FIGS. 3 and 4 show evaporation trays 2 installed between two longitudinally spaced rafters 10' in a cathedral ceiling. Wall board 22 is nailed over rafters 10' at their bottom edges. Insulation 4' of a suitable thickness covers wall board 22. Roof sheathing 28 covers the rafters 10' and shingles 30 are applied over the sheathing. A ridge vent 32 is secured over the shingles and centered over the ridge board 8'. As seen in FIGS. 9 and 10, a plurality of hollow tubular spacers 35 may be fitted between the evaporation tray 2 and roof sheathing 28 to compress the tray and insulative material 4' to ensure that at least 2" of air space is present for proper air flow out of the ridge vent 32.

FIGS. 5 and 6 show the evaporation tray 2 supported upon wood lath 20. Lath 20 extends longitudinally and is secured underneath rafters 10. Vent 25 is mounted over center board 8 with tray 2 located under the vent.

FIGS. 7 and 8 illustrate an evaporation tray 2 installed in a cathedral ceiling of similar construction as FIGS. 3 and 4 except with no ridge board. A moisture proof member 33, such as a plastic sheet, is shown attached to the bottom surface of the evaporation tray to aid moisture containment.

The evaporation tray can also be installed underneath a turbine vent, roof vent, or beside any wall or gable end louver or ventilator. A number of evaporation trays placed adjacent to each other may be installed underneath these vents to collect and evaporate more moisture.

It is understood that the above description does not limit the invention to the given details, but may be modified within the scope of the following claims.

Claims

1. In combination a water collection device with a building structure having a roof, said roof having vent means for allowing air to flow into and out of area underneath said roof, said water collection device located adjacent said vent means within said area, said device having finger-like extensions projecting upwardly and defining convolution means for collecting and aiding in evaporating said water passing through said vent means into said area.

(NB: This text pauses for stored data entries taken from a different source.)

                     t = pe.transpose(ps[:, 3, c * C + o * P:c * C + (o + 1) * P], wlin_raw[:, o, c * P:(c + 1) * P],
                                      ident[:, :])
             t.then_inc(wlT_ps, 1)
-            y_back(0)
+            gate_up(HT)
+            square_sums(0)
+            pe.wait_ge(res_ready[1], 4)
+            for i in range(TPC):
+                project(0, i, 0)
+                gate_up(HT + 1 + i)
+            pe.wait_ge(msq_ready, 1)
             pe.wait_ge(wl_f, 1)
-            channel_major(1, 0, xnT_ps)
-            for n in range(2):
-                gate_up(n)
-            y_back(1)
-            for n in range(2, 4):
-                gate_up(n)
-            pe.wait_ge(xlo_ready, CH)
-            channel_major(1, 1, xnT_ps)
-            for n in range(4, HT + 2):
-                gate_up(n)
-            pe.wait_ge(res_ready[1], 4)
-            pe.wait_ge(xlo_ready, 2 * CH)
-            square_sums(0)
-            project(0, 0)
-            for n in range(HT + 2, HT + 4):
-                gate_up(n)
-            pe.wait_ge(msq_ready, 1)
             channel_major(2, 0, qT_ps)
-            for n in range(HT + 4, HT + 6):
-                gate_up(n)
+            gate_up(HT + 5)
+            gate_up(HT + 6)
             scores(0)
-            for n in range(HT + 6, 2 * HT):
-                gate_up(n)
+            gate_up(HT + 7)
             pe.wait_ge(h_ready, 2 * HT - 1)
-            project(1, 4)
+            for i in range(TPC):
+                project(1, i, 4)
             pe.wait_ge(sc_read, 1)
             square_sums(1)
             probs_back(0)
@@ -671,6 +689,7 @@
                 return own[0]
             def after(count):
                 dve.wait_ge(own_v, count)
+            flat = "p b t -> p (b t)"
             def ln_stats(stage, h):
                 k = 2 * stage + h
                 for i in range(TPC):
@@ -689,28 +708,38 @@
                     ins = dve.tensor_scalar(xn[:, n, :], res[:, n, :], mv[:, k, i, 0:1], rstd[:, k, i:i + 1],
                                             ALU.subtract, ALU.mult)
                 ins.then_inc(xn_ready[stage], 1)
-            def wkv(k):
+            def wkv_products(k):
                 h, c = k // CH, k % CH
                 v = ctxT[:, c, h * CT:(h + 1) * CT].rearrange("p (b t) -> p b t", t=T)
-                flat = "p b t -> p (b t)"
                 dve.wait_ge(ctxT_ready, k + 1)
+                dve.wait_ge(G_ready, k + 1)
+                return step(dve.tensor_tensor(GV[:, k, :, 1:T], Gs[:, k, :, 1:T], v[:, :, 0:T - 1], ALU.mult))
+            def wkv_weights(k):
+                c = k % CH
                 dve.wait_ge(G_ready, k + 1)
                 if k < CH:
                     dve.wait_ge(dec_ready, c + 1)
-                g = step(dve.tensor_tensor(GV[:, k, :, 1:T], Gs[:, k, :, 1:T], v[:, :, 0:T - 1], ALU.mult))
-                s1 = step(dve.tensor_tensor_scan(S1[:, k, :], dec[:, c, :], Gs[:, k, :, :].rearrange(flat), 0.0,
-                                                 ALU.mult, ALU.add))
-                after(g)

2. The combination of claim 1 wherein said convolution means defines a plurality of cup-shaped depressions located between said extensions.

3. The combination of claim 1, wherein said building structure includes a plurality of ceiling joists underneath said roof, said water collection device resting upon said ceiling joists.

4. The combination of claim 1, wherein said building structure includes a plurality of ceiling joist members, insulation between said joist members, said water collection device resting upon said insulation.

5. The combination of claim 1 wherein said roof includes a plurality of rafters, said water collection device resting between said rafters.

6. The combination of claim 5 including a covering over said rafters, insulative material placed between said rafters upon said covering, said water collection device resting upon said insulative material.

7. The combination of claim 6 and means for compressing said water collection device and said insulative material to ensure proper air flow out of said vent means.

8. The combination of claim 7 wherein said means for compressing said water collection device and said insulative material to ensure proper air flow out of said vent means includes at least one spacer placed between said water collection device and roof.

9. The combination of claim 1 wherein said water collection device includes a moisture proof membrane attached to its bottom surface to aid moisture containment.

10. The combination of claim 1 wherein said roof includes a plurality of upwardly inclined opposing rafters forming a ridge, lath extending between opposing rafters, said water collection device resting upon said lath.

11. The combination of claim 1 including a plurality of water collection devices placed adjacent said vent means.